Interferon alfa therapy for malignant melanoma: a systematic review of randomized controlled trials.

作者信息

Lens Marko B, Dawes Martin

机构信息

Center for Evidence-Based Medicine, University of Oxford, Oxford, United Kingdom.

出版信息

J Clin Oncol. 2002 Apr 1;20(7):1818-25. doi: 10.1200/JCO.2002.07.070.

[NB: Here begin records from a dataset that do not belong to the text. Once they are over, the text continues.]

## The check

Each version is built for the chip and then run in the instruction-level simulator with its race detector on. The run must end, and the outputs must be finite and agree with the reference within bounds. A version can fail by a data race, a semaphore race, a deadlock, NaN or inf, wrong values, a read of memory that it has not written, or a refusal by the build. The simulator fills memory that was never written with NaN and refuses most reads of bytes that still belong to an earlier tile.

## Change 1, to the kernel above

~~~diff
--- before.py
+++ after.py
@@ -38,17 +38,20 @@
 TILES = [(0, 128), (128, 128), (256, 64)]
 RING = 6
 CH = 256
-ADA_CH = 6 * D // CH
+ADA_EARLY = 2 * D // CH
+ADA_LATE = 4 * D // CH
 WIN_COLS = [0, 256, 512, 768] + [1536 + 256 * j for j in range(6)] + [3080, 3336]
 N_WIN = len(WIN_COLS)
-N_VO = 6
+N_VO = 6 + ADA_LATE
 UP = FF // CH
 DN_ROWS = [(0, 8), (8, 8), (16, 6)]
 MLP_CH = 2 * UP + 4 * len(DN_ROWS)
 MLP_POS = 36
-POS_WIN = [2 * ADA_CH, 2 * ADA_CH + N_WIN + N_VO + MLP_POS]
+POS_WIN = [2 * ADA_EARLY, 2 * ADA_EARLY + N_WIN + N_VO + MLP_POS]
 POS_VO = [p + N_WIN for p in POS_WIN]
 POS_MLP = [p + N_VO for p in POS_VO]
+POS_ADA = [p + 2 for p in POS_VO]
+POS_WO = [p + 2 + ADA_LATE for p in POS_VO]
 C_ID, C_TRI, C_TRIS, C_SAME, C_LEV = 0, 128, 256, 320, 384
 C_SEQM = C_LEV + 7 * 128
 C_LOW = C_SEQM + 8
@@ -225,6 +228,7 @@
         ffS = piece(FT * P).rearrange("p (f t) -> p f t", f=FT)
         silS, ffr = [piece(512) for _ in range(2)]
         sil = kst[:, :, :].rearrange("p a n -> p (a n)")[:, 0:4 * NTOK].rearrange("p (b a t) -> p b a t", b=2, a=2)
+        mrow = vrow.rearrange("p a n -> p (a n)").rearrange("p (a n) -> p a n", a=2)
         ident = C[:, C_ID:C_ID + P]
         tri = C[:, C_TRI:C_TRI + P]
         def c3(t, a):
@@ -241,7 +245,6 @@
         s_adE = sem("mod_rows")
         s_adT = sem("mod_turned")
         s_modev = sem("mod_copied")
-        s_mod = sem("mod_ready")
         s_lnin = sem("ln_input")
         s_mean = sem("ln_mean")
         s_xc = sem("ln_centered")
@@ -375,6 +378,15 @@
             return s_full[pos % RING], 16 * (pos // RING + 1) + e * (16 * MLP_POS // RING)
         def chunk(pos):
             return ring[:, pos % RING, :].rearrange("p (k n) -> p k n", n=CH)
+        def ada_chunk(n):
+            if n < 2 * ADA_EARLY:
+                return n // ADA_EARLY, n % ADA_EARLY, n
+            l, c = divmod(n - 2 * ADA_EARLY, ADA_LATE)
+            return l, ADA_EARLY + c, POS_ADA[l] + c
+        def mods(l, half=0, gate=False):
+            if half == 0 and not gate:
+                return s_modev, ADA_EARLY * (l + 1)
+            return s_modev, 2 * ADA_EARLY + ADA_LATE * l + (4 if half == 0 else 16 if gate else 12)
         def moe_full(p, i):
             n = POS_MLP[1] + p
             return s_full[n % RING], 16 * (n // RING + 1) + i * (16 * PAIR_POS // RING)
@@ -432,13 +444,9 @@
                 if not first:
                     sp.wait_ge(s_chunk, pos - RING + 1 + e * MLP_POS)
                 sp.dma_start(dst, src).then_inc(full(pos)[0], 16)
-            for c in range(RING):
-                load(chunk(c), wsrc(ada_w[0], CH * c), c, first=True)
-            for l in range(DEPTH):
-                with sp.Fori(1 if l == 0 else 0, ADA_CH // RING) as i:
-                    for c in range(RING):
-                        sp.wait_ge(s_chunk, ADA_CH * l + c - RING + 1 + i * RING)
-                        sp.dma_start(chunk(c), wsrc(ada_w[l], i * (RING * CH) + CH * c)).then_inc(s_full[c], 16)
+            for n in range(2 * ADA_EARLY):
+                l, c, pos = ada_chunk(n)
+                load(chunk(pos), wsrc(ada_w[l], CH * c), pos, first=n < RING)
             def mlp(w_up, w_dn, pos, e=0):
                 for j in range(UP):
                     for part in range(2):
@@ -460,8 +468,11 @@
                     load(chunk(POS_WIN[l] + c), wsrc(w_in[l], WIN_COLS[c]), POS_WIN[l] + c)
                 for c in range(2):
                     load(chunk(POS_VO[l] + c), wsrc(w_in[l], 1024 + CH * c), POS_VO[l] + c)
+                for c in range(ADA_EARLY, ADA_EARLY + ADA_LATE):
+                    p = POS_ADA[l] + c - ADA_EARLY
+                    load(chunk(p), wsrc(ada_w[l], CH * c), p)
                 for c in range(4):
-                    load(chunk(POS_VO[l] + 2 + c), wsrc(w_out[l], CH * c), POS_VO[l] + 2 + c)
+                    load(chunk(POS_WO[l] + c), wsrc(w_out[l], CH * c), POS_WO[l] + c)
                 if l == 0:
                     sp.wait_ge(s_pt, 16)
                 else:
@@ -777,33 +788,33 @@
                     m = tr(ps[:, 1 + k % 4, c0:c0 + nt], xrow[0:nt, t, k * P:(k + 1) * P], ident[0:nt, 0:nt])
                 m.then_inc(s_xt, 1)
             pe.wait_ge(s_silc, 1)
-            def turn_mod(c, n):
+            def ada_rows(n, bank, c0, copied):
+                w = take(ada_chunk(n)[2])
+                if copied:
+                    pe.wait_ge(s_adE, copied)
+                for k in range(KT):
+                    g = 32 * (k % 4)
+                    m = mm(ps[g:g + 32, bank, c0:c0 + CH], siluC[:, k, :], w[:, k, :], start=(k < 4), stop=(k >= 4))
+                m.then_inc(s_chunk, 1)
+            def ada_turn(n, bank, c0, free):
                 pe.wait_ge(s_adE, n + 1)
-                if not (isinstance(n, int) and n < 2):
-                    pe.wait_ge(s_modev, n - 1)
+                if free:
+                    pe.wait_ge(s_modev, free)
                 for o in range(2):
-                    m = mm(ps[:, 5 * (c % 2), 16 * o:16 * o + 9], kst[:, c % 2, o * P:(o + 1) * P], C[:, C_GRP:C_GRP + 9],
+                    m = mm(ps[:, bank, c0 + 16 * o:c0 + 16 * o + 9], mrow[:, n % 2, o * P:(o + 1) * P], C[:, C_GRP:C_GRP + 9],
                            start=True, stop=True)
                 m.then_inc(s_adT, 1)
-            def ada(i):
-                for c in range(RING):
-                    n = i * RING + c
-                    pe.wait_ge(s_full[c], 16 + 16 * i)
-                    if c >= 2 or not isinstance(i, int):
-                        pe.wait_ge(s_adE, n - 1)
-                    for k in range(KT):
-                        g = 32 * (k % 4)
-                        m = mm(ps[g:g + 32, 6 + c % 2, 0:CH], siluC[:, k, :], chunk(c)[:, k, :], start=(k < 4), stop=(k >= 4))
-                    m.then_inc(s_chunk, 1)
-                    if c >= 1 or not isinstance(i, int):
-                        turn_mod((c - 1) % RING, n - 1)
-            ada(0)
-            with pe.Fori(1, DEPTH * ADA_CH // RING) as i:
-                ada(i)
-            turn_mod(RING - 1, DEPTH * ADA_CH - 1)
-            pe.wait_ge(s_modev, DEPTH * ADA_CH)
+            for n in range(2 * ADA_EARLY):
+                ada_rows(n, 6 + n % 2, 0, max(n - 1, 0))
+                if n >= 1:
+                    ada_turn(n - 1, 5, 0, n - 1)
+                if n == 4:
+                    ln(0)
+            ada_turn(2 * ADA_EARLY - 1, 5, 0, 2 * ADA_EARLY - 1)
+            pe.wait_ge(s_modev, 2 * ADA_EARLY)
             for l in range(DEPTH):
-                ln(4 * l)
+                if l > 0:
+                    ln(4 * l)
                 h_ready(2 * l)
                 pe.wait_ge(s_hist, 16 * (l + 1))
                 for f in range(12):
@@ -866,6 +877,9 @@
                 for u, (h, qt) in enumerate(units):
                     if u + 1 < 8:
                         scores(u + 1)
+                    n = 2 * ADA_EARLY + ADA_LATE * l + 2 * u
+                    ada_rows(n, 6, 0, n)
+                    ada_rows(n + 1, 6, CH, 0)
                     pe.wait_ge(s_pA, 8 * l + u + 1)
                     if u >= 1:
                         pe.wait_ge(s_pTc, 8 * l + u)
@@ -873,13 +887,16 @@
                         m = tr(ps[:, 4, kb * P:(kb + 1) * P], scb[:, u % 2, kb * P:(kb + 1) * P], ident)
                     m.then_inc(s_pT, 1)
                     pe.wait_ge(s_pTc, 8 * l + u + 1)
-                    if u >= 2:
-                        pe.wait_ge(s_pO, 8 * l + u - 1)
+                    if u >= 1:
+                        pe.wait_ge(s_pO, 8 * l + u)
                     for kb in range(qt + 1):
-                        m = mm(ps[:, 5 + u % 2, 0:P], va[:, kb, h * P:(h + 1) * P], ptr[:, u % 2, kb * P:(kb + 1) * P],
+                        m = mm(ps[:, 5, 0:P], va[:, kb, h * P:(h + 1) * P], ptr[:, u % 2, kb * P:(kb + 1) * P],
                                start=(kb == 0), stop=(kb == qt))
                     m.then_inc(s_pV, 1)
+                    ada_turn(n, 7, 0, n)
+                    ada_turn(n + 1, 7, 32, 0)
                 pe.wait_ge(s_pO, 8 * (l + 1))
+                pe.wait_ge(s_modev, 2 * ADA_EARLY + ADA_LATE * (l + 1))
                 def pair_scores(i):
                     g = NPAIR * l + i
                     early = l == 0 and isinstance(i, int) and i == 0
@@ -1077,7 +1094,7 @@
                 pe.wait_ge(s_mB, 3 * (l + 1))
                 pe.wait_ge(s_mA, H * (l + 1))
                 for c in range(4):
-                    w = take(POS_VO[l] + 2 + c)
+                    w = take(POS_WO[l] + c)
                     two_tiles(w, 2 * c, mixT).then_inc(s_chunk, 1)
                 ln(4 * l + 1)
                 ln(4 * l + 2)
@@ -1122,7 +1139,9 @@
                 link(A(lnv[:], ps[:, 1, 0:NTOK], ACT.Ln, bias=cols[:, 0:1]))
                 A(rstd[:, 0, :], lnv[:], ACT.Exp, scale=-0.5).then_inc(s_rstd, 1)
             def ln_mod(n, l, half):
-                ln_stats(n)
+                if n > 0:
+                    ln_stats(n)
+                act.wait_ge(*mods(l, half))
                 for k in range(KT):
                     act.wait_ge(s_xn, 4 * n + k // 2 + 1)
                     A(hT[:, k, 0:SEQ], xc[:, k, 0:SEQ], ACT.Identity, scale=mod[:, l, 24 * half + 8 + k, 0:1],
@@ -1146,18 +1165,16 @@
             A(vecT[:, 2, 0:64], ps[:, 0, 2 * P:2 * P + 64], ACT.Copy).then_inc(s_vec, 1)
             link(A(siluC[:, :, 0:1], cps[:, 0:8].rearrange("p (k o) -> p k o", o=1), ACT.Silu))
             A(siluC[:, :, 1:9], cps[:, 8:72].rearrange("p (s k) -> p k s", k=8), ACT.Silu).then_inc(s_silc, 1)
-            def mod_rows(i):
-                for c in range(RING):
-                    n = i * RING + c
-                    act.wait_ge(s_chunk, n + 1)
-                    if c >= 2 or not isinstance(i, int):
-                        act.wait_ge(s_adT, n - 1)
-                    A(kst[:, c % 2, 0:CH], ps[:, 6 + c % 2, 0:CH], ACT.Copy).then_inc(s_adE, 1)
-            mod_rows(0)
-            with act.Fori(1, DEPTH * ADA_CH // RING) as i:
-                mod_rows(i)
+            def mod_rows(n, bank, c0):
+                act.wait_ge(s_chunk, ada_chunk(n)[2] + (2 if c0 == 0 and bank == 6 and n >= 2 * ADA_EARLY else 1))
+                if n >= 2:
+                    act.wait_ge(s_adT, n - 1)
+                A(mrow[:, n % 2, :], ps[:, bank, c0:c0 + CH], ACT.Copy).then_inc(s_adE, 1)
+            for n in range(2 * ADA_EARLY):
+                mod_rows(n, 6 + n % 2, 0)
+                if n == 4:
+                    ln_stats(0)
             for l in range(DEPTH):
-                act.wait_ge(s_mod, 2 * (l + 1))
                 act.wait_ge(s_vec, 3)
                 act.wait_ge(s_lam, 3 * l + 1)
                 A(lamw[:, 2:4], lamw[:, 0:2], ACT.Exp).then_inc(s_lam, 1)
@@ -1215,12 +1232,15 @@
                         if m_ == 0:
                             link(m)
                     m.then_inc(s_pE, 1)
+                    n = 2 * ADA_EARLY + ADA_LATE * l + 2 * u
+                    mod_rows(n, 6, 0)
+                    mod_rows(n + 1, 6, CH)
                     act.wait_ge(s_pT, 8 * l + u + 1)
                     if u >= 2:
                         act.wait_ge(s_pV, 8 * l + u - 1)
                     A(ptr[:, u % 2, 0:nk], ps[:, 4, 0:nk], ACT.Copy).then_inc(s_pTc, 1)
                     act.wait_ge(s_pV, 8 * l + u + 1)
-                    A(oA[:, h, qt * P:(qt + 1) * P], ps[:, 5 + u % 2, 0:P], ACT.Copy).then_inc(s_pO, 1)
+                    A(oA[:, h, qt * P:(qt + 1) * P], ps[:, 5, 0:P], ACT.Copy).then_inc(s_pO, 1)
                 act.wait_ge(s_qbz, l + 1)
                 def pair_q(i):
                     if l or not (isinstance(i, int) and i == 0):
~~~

DOI:10.1200/JCO.2002.07.070
PMID:11919239
Abstract

PURPOSE

No standard systemic adjuvant therapy has been proven to increase overall survival in melanoma patients. The effect of interferon alfa (IFNalpha) as a single agent or in combination has been widely explored in clinical trials. The purpose of this study was to assess the benefit of IFNalpha therapy in malignant melanoma.

METHODS

We performed a systematic review of randomized controlled trials comparing regimens with or without IFNalpha adjuvant therapy in melanoma patients. We assessed the effect of IFNalpha therapy on overall survival (OS), disease-free survival (DFS), melanoma recurrences, and toxicity. The quality of each trial was systematically evaluated.

RESULTS

Nine randomized controlled trials (RCTs) of IFNalpha therapy in melanoma patients were identified. Eight were published and one was unpublished. Eight trials comprising 3,178 patients fulfilled our inclusion criteria and were analyzed. Quality assessment scores ranged from 22 to 71, with a mean score of 55.4 (95% confidence interval, 53.8 to 57.0). For OS, only one trial reported a statistically significant benefit for IFNalpha, but our analysis did not confirm it. Two trials reported statistically significant benefit in DFS for the patients treated with IFNalpha, but our analysis confirmed it in only one trial. There was a wide clinical heterogeneity between included trials, making meta-analysis inappropriate.

CONCLUSION

In our review, results from included RCTs demonstrated no clear benefit of IFNalpha therapy on OS in melanoma patients. A large RCT is required to answer whether a full regimen of IFNalpha therapy is effective and to identify the subgroups of patients who might benefit from IFNalpha treatment.

摘要

目的

尚无标准的全身辅助治疗被证明可提高黑色素瘤患者的总生存率。干扰素α(IFNα)作为单一药物或联合用药的效果已在临床试验中得到广泛探索。本研究的目的是评估IFNα治疗在恶性黑色素瘤中的益处。

方法

我们对比较黑色素瘤患者接受或不接受IFNα辅助治疗方案的随机对照试验进行了系统评价。我们评估了IFNα治疗对总生存率(OS)、无病生存率(DFS)、黑色素瘤复发和毒性的影响。对每个试验的质量进行了系统评估。

结果

确定了9项关于黑色素瘤患者IFNα治疗的随机对照试验(RCT)。8项已发表,1项未发表。8项试验共纳入3178例患者,符合我们的纳入标准并进行了分析。质量评估分数范围为22至71,平均分数为55.4(95%置信区间,53.8至57.0)。对于OS,只有一项试验报告IFNα有统计学显著益处,但我们的分析未证实这一点。两项试验报告接受IFNα治疗的患者在DFS方面有统计学显著益处,但我们的分析仅在一项试验中证实了这一点。纳入试验之间存在广泛的临床异质性,因此不适合进行荟萃分析。

结论

在我们的综述中,纳入的RCT结果表明,IFNα治疗对黑色素瘤患者的OS没有明显益处。需要进行一项大型RCT来回答IFNα全疗程治疗是否有效,并确定可能从IFNα治疗中获益的患者亚组。